The Design District, a dust-swept canyon of old warehouses, is not Dallas’ prettiest place. Trees are as rare as pedestrians. The neighborhood’s most successful restaurants understand the landscape, concealing a spectacular interior in drab packaging. Town Hearth and El Carlos Elegante are near-windowless brick boxes, while Tango Room, tucked into an office plaza, is almost unmarked. Google Street View’s look at private club Graileys is obstructed by a dumpster. Their packages suggest none of what the diner will find inside: Town Hearth’s yellow submarine in a fish tank, El Carlos Elegante’s cheeky modern hacienda, Tango Room’s quiet confidence and fine art, Graileys’ renowned wine cellar. After you’ve dined across the neighborhood, you may start to imagine that every nondescript gray box could be another oasis. What if that roofing tile store is really a cocktail speakeasy?

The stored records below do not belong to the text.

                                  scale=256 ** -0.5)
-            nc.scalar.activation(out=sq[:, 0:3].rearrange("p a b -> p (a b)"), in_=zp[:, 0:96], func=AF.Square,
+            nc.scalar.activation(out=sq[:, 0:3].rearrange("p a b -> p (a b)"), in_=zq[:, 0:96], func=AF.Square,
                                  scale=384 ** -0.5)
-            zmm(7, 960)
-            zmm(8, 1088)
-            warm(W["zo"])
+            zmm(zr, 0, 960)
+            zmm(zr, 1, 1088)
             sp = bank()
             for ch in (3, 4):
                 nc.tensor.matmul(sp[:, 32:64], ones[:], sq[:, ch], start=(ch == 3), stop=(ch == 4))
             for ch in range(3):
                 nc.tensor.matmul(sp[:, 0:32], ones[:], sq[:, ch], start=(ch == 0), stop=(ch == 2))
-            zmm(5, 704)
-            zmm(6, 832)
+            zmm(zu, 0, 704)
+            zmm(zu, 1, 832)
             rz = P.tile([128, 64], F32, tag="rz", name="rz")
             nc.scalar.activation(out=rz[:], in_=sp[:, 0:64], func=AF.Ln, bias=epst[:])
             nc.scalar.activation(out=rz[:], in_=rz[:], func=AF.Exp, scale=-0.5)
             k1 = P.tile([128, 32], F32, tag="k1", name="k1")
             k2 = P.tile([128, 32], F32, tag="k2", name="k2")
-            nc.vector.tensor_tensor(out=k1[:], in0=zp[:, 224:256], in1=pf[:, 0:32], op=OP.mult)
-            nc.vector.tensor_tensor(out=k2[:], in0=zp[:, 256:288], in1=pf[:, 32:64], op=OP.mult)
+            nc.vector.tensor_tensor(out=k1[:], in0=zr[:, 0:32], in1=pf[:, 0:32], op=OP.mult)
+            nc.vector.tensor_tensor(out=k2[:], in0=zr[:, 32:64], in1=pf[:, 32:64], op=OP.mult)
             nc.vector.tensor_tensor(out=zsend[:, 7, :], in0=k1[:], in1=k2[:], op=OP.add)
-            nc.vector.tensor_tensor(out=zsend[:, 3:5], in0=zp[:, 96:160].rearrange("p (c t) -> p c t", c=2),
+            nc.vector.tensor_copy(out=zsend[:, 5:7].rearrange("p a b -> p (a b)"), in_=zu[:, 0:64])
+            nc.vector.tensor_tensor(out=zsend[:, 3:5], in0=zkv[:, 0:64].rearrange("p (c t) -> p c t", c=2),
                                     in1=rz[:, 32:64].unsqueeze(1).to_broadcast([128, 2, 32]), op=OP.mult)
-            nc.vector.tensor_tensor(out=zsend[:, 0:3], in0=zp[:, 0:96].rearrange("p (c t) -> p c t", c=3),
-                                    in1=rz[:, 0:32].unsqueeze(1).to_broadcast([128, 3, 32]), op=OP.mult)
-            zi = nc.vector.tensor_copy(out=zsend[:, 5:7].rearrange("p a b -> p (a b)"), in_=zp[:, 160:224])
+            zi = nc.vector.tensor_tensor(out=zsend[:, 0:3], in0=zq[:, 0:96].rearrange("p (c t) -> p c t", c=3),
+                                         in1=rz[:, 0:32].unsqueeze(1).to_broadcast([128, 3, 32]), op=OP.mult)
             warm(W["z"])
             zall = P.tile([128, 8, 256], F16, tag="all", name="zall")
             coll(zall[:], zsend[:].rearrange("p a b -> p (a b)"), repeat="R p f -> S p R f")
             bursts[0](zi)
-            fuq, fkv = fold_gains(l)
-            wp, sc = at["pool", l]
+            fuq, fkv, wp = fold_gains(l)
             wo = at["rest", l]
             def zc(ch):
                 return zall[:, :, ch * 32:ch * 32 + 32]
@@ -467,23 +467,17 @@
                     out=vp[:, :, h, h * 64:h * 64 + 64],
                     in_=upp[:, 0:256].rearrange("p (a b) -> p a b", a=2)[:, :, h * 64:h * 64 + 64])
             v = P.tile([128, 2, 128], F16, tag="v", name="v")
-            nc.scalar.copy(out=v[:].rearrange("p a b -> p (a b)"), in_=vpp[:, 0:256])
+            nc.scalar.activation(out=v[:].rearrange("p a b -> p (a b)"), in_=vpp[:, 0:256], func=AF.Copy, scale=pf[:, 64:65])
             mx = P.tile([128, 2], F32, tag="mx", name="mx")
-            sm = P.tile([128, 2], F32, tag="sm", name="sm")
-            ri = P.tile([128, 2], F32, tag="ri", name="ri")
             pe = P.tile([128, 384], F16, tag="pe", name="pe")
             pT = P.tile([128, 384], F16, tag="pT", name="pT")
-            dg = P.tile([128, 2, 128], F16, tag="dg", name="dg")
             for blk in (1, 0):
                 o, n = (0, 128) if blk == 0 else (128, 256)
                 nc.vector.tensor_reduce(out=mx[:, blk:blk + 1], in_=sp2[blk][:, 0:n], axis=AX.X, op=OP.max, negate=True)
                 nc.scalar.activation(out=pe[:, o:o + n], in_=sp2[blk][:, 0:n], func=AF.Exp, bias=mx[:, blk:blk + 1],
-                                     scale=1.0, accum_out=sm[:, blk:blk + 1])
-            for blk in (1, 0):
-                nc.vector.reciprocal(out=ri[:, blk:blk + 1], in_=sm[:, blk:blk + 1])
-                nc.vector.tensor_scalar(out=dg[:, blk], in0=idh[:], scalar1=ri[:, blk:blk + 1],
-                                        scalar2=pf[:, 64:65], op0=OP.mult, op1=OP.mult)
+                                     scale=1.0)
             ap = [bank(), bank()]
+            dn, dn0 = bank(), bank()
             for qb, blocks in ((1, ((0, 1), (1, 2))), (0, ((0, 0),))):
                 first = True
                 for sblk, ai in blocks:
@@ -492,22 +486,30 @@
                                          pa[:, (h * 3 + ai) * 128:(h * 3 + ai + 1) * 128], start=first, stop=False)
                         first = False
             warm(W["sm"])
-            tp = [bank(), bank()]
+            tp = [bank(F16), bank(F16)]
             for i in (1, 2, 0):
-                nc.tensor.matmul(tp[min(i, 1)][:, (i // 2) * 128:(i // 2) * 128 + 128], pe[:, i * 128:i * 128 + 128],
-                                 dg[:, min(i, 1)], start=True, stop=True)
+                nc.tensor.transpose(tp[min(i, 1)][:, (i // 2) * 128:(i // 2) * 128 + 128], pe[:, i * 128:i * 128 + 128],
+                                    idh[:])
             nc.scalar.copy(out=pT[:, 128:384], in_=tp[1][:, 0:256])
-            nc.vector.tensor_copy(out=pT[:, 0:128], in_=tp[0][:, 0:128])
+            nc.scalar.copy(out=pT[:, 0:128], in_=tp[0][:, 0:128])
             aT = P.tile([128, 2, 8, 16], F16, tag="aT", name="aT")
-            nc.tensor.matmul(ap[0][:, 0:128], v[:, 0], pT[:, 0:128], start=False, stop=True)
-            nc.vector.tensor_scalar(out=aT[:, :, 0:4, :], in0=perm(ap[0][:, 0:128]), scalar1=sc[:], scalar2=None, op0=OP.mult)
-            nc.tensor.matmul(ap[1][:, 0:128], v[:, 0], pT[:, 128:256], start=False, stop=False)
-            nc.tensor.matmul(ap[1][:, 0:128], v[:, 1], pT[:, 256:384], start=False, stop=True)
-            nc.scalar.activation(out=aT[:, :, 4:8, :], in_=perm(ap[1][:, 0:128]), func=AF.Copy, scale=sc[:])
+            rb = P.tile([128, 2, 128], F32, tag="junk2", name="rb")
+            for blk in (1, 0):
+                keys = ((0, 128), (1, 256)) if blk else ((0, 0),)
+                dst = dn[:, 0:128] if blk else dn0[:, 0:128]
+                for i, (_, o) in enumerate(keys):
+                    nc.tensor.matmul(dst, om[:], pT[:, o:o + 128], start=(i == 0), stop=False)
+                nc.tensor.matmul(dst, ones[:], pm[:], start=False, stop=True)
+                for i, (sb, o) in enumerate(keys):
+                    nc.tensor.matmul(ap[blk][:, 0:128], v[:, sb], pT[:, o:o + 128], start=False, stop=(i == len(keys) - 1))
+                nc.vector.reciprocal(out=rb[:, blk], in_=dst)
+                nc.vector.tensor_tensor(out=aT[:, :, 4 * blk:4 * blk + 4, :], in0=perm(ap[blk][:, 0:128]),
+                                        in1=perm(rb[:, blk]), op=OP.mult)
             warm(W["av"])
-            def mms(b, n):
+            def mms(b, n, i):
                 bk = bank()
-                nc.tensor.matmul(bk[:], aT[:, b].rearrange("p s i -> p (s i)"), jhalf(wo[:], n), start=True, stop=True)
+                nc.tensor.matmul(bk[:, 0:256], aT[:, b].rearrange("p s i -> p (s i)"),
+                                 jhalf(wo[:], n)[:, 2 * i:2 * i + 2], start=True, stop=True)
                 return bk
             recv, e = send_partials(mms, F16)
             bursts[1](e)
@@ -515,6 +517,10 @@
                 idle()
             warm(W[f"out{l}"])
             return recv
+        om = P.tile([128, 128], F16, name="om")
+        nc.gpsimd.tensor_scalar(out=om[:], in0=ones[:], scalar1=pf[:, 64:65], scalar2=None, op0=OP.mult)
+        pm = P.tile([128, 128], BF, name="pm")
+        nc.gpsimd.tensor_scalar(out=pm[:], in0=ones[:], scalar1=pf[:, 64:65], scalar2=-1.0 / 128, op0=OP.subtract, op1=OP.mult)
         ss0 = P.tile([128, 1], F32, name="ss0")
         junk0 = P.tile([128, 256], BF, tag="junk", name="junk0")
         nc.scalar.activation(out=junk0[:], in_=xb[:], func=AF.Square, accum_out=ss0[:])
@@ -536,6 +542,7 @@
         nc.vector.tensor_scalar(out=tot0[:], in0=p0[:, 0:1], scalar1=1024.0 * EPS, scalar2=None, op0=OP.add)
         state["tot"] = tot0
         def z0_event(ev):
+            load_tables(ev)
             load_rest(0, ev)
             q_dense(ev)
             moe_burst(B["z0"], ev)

At the corner of Riverfront Boulevard and Payne Street, a brand-new windowless brick box has risen over the last two years. Newly built on the site of a former beer-and-wine store, the cube is as nondescript as its neighbors but taller and less worn by time. It conceals not one but two new restaurants: Chinese American kitchen Night Rooster on the ground floor and, upstairs, steakhouse The Saint.
You’ll tug open the heavy front door and tell the hosts which restaurant you’re visiting. Ask for The Saint and you’ll be escorted up a grand staircase. Night Rooster is easier: past the lobby bar and through the curtain. But Night Rooster’s design is not like the other restaurants in the Design District. On the outside, it’s a plain box. On the inside, it’s very nearly the same.

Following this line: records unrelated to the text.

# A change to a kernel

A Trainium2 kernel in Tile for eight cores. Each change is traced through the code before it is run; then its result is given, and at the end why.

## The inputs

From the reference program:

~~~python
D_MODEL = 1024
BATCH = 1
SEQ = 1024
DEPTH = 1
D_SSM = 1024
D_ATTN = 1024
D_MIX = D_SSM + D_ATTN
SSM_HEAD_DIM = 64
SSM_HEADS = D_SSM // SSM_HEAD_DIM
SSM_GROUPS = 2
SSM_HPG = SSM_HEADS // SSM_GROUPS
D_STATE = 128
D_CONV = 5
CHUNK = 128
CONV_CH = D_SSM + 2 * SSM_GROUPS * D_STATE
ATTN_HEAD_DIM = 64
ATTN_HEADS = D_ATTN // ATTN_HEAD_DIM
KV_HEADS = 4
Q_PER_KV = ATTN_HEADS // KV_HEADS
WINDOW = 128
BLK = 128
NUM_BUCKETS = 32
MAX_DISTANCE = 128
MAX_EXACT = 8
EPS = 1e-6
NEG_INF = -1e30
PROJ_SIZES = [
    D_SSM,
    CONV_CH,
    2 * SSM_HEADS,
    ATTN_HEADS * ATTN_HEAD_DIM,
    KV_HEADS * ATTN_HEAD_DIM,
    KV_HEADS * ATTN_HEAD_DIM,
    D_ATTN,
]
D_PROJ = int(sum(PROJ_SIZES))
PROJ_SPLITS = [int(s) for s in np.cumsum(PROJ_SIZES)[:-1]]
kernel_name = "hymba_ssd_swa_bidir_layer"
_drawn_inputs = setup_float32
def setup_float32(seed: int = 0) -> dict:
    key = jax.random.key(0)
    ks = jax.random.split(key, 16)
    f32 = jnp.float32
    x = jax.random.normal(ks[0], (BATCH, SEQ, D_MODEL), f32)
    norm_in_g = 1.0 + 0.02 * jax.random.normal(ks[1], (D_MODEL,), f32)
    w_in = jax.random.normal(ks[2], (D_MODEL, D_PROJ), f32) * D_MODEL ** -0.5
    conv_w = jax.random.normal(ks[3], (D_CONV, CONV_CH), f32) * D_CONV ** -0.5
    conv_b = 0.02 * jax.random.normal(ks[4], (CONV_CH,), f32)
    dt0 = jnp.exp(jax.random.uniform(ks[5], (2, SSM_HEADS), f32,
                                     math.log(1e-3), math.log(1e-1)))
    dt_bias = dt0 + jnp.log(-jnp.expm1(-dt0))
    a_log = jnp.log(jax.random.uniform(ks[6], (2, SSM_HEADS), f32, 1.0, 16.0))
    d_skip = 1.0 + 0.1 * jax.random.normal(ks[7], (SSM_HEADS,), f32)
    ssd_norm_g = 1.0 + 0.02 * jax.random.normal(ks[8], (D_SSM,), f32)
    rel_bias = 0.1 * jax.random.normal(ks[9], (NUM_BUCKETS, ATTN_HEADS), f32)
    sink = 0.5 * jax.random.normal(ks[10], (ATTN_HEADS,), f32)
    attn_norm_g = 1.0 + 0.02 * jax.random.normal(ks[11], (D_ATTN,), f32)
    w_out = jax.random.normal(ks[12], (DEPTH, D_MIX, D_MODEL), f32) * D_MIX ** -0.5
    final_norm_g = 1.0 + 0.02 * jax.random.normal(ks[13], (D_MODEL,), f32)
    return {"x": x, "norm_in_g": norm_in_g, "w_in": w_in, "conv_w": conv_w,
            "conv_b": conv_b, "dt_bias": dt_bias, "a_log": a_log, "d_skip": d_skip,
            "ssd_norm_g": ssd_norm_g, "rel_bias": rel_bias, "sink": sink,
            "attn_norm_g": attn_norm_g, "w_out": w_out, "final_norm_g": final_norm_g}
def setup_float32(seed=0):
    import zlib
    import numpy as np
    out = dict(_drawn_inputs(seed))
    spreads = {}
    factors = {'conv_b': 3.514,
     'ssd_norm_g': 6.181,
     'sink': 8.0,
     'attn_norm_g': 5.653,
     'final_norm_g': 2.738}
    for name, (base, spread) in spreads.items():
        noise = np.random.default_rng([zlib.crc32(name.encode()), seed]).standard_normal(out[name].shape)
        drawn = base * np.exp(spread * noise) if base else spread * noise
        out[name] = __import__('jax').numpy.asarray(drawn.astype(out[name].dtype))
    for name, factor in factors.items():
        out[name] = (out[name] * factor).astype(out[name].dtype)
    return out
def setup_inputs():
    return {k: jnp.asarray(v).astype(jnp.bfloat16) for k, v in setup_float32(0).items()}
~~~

The dining room is a black cube with a black tile floor and an industrial ceiling of exposed beams and ducts, all painted black. Two walls are black, lined by circular mirrors, while the other two feature red booths under ornate red-and-black wallpaper patterned with birds. It’s not enough. The space is too big to be properly claustrophobic, but it’s too generic to be anything else, either, an emotionless, charmless void. One of my guests quipped, “It feels like they could film Love Is Blind here.”…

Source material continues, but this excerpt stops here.